Greece, like all other Balkan states, adopted restrictive policies towards its minorities, namely towards its Slavic population in its northern regions, due to its experiences with Bulgaria's wars, including the Second Balkan War, and the Bulgarian inclination of sections of its Slavic minority.
IMRO was a "state within the state" in the region in the 1920s using it to launch attacks in the Serbian and the Greek part of Macedonia. By that time IMRO had become a right-wing Bulgarian ultranationalist organization. According to IMRO statistics during the 1920s in the region of Yugoslav (Vardar) Macedonia operated 53 chetas (armed bands), 36 of which penetrated from Bulgaria, 12 were local and 5 entered from Albania. In the region of Greek (Aegean) Macedonia 24 chetas and 10 local reconnaissance detachments were active. Thousands local of Slavophone Macedonians were repressed by the Yugoslav and Greek authorities on suspicions of contacts with the revolutionary movement. The population in Pirin Macedonia was organized in a mass people's home guard. This militia was the only force, which resisted to the Greek army when general Pangalos launched a military campaign against Petrich District in 1925, speculatively called the War of the Stray Dog. IMRO's constant fratricidal killings and assassinations abroad provoked some within Bulgarian military after the coup of 19 May 1934 to take control and break the power of the organization. Meanwhile, the left-wing later did form the new organisation based on the principles of independence and unification of partitioned Macedonia. The new organisation which was an opponent to Ivan Mihailov's IMRO was called IMRO (United). It was founded in 1925 in Vienna. However, it did not have real popular support and remained active until 1936 and was funded by and closely linked to the Comintern and the Balkan Communist Federation. In 1934 the Comintern adopted resolution about the recognition of Macedonian nation and confirmed the project of the Balkan Communist Federation about creation of Balkan Federative Republic, including Macedonia.
The outbreak of World War II on 1 September 1939, inspired the whole Macedonian community, foremost the refugees from the occupied parts, to seek ways for the liberation of Macedonia. Early in 1941 the British vice-consul at Skopje provided the Foreign Office with an even more extensive and perceptive analysis of the current state of the Macedonian Question. He claimed that the vast majority of the Macedonians belonged to the national movement; indeed, he estimated "that 90 percent of all Slav Macedonians were autonomists in one sense or another...." Because the movement was wrapped in secrecy, however, it was extremely difficult to gauge the relative strength of its various currents, except that it could be assumed that IMRO had lost ground since it was banned in Bulgaria and its leaders exiled.

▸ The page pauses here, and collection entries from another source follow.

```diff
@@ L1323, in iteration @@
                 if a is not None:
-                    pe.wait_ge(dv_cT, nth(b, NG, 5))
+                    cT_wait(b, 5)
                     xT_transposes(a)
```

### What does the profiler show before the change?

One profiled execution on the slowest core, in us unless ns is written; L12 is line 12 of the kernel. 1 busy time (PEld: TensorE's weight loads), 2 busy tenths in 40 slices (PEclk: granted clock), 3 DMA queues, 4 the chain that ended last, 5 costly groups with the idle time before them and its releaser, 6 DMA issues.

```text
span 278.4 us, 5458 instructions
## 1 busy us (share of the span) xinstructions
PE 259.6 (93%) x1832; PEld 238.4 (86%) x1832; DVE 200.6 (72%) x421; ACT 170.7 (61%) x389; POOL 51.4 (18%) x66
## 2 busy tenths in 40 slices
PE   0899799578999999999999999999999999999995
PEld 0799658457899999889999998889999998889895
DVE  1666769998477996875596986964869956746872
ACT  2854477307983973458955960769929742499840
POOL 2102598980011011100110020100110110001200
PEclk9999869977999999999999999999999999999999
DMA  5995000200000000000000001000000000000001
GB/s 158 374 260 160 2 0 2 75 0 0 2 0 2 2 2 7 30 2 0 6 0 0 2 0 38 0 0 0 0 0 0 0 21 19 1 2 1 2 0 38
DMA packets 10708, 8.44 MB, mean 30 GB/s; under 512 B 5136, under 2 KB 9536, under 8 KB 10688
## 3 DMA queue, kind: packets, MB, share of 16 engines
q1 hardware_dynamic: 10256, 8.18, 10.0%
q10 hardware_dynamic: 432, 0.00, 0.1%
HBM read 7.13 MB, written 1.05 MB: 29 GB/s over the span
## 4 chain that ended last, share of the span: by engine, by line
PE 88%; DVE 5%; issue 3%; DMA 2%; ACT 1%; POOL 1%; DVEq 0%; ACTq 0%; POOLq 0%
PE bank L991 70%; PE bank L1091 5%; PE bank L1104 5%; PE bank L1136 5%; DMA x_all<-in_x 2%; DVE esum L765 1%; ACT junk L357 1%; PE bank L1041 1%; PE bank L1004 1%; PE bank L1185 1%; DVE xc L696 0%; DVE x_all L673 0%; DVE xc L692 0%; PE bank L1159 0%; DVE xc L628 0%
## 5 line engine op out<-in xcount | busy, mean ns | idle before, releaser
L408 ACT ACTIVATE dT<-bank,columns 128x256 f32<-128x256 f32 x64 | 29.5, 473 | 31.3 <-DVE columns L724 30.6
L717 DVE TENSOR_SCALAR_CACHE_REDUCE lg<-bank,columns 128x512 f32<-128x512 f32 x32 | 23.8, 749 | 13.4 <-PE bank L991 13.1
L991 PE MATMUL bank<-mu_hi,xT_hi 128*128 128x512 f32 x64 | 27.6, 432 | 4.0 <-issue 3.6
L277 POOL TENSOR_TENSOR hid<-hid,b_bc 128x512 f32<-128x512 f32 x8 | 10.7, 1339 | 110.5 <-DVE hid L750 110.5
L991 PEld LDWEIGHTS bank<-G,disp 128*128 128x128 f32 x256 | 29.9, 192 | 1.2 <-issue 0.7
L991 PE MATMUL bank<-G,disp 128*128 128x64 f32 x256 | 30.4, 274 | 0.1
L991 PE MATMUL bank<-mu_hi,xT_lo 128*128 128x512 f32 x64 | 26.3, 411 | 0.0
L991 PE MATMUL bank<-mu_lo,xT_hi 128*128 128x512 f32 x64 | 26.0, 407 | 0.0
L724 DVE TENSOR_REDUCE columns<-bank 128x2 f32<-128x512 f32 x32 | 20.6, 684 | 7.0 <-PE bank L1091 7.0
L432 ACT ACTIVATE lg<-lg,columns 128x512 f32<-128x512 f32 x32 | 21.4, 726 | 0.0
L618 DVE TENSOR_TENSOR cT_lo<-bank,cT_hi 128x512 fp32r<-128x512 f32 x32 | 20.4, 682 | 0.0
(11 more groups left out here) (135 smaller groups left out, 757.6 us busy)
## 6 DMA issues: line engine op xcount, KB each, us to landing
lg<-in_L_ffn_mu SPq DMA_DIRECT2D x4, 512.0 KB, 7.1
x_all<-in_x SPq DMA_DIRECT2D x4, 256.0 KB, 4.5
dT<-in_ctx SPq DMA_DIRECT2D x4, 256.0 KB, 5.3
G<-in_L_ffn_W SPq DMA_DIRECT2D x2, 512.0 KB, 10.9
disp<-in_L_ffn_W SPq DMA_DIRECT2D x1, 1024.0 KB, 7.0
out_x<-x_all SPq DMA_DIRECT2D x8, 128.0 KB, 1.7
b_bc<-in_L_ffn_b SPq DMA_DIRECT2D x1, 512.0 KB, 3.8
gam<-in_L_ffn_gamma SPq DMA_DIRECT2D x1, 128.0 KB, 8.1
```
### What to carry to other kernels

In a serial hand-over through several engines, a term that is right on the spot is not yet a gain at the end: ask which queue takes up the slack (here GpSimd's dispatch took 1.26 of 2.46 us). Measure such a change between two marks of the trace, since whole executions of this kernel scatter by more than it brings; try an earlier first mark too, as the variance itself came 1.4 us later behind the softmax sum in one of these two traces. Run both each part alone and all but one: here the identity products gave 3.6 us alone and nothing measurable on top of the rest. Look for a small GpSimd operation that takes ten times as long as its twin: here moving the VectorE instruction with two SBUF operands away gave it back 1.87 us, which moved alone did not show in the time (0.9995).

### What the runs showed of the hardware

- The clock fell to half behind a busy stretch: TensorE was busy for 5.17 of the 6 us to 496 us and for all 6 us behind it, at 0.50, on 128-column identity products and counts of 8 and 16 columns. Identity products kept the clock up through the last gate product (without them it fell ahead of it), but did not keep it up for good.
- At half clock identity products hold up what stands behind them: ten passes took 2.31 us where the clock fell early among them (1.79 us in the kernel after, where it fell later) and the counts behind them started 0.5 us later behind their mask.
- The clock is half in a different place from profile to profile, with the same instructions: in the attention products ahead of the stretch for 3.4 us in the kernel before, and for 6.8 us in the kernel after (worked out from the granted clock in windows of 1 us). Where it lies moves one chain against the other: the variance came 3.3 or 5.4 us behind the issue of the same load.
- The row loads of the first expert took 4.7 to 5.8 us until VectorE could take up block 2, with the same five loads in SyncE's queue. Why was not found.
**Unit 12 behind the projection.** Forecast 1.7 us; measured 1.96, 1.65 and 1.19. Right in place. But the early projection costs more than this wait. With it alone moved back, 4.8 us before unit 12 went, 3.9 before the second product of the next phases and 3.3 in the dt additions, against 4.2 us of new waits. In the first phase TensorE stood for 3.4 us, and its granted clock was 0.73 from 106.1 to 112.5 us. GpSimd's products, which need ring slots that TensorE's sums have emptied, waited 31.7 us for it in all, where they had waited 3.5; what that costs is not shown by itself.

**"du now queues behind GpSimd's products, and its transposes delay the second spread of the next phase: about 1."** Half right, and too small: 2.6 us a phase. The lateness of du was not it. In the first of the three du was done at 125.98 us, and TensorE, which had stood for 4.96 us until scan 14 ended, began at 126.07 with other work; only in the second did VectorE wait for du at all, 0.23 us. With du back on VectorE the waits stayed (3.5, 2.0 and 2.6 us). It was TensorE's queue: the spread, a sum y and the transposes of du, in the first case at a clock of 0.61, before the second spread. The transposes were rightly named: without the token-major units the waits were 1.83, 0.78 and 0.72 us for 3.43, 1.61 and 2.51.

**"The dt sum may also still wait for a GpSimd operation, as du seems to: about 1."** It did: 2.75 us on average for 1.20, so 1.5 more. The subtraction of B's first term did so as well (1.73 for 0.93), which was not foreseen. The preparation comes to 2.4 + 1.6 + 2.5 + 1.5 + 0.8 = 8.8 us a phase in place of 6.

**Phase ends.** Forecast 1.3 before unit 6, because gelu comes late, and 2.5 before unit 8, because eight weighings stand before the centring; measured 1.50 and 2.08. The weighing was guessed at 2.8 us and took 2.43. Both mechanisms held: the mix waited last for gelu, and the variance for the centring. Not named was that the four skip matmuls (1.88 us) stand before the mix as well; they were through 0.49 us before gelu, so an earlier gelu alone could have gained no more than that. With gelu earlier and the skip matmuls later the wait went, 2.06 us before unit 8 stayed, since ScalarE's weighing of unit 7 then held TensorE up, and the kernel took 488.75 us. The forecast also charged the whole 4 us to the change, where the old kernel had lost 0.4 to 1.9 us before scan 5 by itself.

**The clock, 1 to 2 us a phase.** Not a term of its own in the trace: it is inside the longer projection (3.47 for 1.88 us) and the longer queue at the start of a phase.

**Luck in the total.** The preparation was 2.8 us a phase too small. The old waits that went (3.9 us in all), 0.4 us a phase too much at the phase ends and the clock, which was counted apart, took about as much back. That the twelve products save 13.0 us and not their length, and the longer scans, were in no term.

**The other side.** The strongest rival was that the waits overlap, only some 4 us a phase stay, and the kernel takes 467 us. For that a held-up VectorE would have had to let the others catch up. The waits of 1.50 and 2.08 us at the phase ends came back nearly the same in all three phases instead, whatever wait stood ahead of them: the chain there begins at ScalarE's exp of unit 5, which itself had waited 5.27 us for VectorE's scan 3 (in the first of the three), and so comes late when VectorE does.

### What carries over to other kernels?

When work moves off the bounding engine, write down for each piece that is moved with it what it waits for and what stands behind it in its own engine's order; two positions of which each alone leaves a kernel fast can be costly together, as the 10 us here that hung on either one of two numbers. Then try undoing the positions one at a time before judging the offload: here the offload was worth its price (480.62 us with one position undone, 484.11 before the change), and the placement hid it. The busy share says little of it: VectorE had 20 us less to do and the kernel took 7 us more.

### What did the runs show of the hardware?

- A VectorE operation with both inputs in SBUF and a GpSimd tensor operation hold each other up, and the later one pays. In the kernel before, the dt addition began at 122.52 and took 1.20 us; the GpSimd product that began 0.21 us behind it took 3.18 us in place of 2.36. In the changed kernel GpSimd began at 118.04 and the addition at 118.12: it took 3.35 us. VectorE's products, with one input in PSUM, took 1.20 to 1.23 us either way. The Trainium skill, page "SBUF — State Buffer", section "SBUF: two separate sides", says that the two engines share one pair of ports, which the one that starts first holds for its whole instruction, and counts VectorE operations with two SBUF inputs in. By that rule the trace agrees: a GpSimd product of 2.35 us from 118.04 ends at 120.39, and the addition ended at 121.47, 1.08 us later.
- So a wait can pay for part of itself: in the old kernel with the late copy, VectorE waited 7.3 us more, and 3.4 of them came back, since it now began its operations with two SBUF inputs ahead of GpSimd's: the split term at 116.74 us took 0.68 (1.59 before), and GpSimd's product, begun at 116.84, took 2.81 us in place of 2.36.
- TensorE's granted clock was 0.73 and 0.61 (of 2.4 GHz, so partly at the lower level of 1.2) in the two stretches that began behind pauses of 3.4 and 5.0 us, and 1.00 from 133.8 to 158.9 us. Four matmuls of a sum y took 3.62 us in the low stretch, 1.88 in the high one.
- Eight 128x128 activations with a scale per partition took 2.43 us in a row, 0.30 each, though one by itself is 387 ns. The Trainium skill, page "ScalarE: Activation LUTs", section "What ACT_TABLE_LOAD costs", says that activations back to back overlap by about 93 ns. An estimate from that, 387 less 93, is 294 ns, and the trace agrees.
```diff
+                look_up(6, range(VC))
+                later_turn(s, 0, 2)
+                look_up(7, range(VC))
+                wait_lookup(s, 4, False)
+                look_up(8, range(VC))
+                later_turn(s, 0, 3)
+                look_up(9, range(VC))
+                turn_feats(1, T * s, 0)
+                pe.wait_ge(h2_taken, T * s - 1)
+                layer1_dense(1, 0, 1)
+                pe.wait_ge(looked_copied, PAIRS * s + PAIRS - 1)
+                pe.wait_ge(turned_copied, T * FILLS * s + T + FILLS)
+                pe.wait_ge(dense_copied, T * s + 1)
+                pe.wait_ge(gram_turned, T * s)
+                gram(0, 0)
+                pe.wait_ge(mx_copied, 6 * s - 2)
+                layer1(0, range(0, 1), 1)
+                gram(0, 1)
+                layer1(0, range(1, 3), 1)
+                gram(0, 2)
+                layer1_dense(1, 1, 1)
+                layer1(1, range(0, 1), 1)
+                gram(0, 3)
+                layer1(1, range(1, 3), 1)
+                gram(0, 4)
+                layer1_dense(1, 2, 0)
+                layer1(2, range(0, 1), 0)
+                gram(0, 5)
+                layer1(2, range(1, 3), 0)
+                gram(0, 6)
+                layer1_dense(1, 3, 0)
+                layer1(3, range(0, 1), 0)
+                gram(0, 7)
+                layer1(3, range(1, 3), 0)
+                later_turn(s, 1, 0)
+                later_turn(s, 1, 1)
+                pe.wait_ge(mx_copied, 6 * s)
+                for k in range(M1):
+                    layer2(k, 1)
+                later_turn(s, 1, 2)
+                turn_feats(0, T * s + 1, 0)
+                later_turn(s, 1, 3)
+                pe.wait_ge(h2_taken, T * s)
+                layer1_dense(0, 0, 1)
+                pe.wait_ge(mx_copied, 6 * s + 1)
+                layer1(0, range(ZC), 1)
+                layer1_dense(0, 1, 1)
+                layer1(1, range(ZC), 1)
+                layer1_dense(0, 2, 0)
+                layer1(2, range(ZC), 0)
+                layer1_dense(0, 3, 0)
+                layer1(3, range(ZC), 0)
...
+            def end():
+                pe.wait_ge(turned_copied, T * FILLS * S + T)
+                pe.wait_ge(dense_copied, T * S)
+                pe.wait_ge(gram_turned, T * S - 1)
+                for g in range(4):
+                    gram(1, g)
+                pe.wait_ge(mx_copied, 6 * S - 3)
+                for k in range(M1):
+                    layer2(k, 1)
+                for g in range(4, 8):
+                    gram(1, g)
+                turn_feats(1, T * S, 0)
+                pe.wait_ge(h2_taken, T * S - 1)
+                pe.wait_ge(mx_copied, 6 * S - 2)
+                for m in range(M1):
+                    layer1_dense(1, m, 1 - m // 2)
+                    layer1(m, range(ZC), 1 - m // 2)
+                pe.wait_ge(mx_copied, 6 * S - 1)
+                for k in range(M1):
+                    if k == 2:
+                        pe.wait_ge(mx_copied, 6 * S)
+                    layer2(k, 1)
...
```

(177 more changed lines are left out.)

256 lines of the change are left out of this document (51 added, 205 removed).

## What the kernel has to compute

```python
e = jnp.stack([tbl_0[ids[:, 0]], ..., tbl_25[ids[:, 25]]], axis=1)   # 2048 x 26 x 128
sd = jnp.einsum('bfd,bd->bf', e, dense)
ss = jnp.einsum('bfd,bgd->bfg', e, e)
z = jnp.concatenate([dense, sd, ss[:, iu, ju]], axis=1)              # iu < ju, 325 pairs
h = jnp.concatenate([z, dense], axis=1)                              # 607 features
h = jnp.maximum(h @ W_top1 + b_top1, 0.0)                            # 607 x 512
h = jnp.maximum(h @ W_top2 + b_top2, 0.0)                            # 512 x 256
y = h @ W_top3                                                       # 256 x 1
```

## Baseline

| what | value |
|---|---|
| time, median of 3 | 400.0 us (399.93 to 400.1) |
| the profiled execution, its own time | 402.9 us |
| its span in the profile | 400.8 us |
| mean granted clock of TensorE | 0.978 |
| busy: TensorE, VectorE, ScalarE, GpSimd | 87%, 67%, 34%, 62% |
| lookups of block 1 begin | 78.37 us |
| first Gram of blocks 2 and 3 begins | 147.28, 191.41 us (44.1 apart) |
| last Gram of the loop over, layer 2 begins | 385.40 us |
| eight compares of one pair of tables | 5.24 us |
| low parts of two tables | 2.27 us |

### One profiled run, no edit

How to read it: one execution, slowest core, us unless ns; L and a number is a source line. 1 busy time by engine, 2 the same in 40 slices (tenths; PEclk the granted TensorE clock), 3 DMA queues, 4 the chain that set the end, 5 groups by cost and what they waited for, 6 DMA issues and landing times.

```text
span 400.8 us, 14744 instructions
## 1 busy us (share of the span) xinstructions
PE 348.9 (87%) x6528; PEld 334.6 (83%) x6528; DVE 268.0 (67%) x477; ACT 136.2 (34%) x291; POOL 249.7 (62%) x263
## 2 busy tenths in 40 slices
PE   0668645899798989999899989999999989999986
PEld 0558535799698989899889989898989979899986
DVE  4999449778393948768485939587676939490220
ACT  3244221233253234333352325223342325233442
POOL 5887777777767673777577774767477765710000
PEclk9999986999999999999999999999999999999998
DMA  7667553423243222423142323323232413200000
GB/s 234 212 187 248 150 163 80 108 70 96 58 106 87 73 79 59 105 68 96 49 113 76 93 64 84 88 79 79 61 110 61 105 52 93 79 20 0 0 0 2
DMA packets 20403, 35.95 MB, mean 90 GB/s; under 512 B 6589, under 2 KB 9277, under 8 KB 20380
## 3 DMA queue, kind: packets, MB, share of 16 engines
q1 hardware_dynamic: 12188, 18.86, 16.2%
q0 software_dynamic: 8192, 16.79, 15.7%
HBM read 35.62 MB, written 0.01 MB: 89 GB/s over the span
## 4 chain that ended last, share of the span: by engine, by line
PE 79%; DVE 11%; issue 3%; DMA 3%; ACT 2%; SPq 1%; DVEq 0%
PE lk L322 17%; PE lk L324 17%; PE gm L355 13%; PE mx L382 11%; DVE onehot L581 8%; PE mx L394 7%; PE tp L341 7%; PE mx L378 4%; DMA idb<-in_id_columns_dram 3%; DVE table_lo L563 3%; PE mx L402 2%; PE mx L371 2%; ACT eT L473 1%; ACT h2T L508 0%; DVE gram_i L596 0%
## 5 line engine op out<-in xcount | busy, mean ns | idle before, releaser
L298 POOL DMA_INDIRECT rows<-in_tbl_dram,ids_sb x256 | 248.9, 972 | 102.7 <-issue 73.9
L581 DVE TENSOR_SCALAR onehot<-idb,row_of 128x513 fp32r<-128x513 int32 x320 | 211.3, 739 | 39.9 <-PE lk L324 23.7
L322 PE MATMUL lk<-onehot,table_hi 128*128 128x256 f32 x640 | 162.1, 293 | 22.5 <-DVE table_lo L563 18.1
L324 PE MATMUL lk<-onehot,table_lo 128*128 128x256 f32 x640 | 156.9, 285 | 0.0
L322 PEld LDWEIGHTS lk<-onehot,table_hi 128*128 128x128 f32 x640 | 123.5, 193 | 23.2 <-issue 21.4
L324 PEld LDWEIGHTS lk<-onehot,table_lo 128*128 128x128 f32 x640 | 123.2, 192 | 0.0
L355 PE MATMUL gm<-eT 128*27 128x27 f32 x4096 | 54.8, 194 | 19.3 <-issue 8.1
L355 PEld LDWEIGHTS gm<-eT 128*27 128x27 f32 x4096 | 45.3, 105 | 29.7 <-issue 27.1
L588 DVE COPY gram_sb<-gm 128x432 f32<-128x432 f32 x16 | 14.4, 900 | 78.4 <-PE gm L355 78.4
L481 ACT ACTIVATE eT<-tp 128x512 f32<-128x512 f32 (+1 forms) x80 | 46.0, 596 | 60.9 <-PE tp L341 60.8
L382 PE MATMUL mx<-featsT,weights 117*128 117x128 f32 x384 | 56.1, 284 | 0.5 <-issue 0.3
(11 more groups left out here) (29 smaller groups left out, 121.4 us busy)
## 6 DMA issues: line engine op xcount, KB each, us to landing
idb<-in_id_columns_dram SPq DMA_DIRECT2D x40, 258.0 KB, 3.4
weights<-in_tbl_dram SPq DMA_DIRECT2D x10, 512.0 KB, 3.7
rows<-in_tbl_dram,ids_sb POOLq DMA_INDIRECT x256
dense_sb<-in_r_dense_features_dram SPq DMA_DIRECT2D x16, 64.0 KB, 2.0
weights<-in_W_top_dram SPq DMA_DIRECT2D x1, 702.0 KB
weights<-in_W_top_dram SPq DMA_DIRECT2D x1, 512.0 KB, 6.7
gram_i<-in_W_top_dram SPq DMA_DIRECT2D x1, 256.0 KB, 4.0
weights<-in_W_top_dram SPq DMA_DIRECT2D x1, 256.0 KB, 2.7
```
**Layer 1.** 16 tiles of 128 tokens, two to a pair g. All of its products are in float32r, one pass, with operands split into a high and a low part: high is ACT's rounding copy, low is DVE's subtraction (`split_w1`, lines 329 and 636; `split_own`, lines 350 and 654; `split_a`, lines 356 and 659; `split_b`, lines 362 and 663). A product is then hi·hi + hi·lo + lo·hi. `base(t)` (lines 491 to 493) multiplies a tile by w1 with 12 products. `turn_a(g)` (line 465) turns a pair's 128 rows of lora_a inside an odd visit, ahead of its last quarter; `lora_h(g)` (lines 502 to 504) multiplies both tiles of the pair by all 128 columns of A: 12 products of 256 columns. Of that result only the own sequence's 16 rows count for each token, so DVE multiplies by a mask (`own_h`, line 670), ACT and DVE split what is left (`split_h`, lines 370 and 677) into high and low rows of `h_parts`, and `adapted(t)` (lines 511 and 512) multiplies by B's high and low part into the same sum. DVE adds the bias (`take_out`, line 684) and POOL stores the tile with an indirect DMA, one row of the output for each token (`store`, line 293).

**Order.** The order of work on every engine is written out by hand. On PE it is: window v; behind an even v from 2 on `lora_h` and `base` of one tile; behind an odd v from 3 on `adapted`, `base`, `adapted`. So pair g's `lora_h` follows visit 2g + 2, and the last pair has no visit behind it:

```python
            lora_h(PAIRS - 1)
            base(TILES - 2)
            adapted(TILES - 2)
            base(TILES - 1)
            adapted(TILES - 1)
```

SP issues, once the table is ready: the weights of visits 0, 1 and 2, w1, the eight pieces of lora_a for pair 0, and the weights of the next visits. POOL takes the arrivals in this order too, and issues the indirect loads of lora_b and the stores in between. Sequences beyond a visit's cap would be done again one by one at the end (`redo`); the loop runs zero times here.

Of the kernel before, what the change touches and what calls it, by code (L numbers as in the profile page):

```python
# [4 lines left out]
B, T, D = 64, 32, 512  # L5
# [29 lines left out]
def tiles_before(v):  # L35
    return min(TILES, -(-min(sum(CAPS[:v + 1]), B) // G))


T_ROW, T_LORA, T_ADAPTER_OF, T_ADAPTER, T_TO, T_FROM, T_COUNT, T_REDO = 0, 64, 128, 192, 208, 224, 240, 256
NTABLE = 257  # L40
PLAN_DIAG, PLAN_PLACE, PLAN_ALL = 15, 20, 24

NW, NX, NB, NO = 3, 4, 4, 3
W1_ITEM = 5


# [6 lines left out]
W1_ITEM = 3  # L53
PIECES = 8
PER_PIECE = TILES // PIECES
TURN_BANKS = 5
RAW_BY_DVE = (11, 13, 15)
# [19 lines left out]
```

Between 6 April 1941 and 17 April 1941, Axis forces invaded the Kingdom of Yugoslavia. The Axis victory was swift, as Yugoslavia had surrendered within 11 days. Macedonian newspaper "Makedonska Tribuna", an organ of Macedonian Patriotic Organisation, published by Macedonian immigrants in the U.S. and Canada, vaunted the German victory in the Invasion and fall of the Kingdom Yugoslavia. At the beginning of the Invasion of Yugoslavia a meeting was held on April 8, 1941, in Skopje, in which participated mainly followers of the idea for the liberation through independence or autonomy of Macedonia. There were activists of IMRO, as well as Yugoslav Communists – former IMRO (United) members, followers of the idea for the creation of a pro-Bulgarian Macedonian state under |German and Italian protection. This meeting was to decide of action towards independence of Macedonia, but the situation changed dynamically. The local population in Macedonia met with joy the defeat of Kingdom of Yugoslavia. It saw as the end of Serbian rule and it was not surprising that the soldiers from Vardar Macedonia, mobilized in the Yugoslav army in large numbers refuse to fight. The Serbian administration in most places had run away afraid not as much of the Germans or Bulgarians but of the revenge of the local population.
Although the Bulgarian government had officially joined the Axis Powers, it maintained a course of military passivity during the initial stages of the Invasion of Yugoslavia and the Battle of Greece. German, Italian, and Hungarian troops crushed opposing forces of Yugoslavia and Greece but on 6 April 1941, Yugoslavian airplanes bombed the Bulgarian town of Kyustendil, with 67 people killed and 90 wounded and a suburb of Sofia where 8 people were killed. The Yugoslav government surrendered on April 17. The Greek government was to hold out until April 30. On 18 April 1941 the Bulgarian government received a telegram from Joachim von Ribbentrop in which he specified the regions to be taken by units of the Bulgarian army. In Greece, the units were to occupy Thrace, as well as Macedonia between the Strymon and Nestos rivers. In Yugoslavia, the Bulgarians were to occupy an area from the river Vardar and Pomoravlje to the Pirot-Vranje-Skopje line. Ribbentrop's telegram said that the line was temporary, i.e., that it could be moved to the west of the river Vardar as well.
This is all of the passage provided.